El inicio de los actos tuvo lugar de forma descentralizada, a principios de año, en distintos lugares de los cinco continentes. El hermano Emili Turú, superior general, inauguraba una escuela intercultural e interreligiosa en Bangladesh para hijos de los trabajadores de las plantaciones de té. Se rehúyen los fastos para concentrarse en acciones cargadas de significado. Centenares de miles de personas de todas las clases sociales viven esta conmemoración con alegría y esperanza.

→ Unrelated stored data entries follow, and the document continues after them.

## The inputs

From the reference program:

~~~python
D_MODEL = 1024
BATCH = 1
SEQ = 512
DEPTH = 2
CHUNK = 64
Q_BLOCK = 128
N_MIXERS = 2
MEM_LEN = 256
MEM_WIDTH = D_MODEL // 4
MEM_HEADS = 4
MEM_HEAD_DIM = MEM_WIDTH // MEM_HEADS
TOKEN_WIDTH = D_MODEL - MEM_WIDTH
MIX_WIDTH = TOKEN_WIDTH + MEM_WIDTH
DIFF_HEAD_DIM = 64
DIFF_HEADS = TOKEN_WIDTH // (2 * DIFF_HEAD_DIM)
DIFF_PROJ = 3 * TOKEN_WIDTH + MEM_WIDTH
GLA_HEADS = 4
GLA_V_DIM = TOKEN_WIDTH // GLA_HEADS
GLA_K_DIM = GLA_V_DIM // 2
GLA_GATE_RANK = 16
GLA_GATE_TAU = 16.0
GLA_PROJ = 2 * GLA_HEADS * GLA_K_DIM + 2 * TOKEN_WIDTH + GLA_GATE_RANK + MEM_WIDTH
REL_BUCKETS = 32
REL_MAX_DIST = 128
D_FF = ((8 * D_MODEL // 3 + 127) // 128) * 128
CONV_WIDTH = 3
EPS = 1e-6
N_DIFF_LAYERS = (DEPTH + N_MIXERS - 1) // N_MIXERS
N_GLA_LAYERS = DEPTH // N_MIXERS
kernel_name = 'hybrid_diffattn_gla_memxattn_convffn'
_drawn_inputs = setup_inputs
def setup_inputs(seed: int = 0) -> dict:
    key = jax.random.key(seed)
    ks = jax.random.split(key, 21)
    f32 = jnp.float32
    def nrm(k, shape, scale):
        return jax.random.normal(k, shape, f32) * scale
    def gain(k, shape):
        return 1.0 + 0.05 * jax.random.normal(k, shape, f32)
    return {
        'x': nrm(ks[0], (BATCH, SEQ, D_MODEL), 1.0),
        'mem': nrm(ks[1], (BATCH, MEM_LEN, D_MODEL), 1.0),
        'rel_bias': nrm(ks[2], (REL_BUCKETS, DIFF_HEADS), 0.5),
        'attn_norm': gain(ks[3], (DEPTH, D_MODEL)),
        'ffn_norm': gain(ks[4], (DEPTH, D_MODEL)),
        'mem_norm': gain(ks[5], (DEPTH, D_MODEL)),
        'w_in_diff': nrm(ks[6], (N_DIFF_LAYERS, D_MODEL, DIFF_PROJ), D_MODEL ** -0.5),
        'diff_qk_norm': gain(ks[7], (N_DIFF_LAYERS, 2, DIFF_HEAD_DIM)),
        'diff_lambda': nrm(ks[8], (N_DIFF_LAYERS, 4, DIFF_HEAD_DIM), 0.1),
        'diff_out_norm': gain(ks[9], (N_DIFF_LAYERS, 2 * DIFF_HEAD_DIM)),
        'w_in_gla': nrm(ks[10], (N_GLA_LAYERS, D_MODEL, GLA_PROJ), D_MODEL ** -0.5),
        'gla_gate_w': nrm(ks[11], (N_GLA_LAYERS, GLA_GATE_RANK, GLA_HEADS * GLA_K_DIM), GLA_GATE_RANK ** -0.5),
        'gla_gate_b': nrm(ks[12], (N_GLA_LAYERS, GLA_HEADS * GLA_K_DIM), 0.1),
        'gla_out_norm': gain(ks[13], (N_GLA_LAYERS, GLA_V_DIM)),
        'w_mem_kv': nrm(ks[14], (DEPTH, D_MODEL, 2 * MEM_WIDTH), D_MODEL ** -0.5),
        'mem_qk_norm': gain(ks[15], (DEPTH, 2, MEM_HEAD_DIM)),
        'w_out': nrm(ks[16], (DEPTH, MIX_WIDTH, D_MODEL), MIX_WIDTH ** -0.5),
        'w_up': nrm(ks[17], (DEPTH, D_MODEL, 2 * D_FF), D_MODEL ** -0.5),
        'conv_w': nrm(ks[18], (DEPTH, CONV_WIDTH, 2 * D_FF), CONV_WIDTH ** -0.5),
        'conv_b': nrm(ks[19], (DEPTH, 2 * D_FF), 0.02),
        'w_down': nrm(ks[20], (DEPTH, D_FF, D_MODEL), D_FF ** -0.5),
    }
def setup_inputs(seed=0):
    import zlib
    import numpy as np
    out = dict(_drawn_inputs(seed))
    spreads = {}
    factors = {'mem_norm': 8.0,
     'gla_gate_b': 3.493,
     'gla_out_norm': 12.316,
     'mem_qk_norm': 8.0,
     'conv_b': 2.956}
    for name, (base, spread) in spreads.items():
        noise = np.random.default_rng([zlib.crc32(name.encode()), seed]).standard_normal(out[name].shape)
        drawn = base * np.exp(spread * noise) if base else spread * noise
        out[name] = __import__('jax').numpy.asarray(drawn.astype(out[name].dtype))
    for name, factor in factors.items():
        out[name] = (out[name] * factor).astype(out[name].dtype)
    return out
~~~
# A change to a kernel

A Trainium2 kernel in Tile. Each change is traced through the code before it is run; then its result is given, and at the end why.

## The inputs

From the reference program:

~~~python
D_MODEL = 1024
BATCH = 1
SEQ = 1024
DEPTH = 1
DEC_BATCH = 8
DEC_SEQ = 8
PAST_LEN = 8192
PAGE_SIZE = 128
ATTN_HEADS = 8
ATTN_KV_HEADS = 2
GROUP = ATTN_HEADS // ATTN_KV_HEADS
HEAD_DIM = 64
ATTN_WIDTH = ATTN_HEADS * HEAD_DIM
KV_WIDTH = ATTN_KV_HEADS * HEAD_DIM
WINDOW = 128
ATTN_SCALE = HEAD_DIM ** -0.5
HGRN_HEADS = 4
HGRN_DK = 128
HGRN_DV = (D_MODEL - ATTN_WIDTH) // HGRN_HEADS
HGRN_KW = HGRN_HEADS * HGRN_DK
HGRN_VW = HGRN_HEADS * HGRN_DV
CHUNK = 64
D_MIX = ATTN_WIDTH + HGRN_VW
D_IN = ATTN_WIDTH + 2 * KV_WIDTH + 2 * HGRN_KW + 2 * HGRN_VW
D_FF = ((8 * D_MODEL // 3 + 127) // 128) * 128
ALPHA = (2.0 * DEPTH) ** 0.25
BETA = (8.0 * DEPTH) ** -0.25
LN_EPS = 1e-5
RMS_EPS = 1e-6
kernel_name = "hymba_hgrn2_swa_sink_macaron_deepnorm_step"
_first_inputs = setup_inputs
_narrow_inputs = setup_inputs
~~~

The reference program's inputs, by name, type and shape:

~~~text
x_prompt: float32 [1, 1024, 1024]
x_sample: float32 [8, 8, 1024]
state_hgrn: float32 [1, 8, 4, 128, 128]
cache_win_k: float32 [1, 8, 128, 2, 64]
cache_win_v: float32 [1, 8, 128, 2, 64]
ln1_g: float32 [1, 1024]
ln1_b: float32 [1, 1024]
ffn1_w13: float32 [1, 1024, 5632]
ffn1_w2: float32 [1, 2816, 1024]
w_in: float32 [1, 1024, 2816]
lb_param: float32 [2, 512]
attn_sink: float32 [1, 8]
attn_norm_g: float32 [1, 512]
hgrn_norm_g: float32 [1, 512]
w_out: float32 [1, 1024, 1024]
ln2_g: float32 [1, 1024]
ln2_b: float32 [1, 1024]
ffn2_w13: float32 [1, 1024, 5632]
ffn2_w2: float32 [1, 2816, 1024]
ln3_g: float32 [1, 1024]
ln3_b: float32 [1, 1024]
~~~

El bicentenario se afronta con la mentalidad de un conductor de automóvil. Mirar atentamente hacia delante, con los ojos puestos hacia el futuro, pero de vez en cuando con la mirada de soslayo hacia el retrovisor.
Venimos de un pasado largo, muy largo. En estos doscientos años encontramos múltiples hechos, motivo de agradecimiento y de perdón. Toda biografía personal y colectiva se entreteje de luces y sombras. Surge del corazón una profunda acción de gracias por la entrega de tantos hermanos que han vivido al servicio de la educación de niños y jóvenes desde el arraigo en una espiritualidad mariana. Por la ilusión de los alumnos, por la confianza de las familias, por la entrega de los profesores.
Tiempos tranquilos, los menos, y tiempos convulsos, los más. Incluso 176 hermanos han sido testigos de la fe en España hasta el martirio. Un esfuerzo sin desfallecimiento a favor de los más necesitados para proporcionarles oportunidades educativas. También brota el sentimiento de pedir perdón por no haber estado siempre a la altura de la misión recibida o por haber frustrado expectativas razonables.
El proyecto de Champagnat tiene una dimensión eclesial. No se reduce a las comunidades de hermanos. Este carisma representa un don del Espíritu para la Iglesia en beneficio de la sociedad. Laicos, hombres y mujeres, pueden sentirse llamados a vivirlo.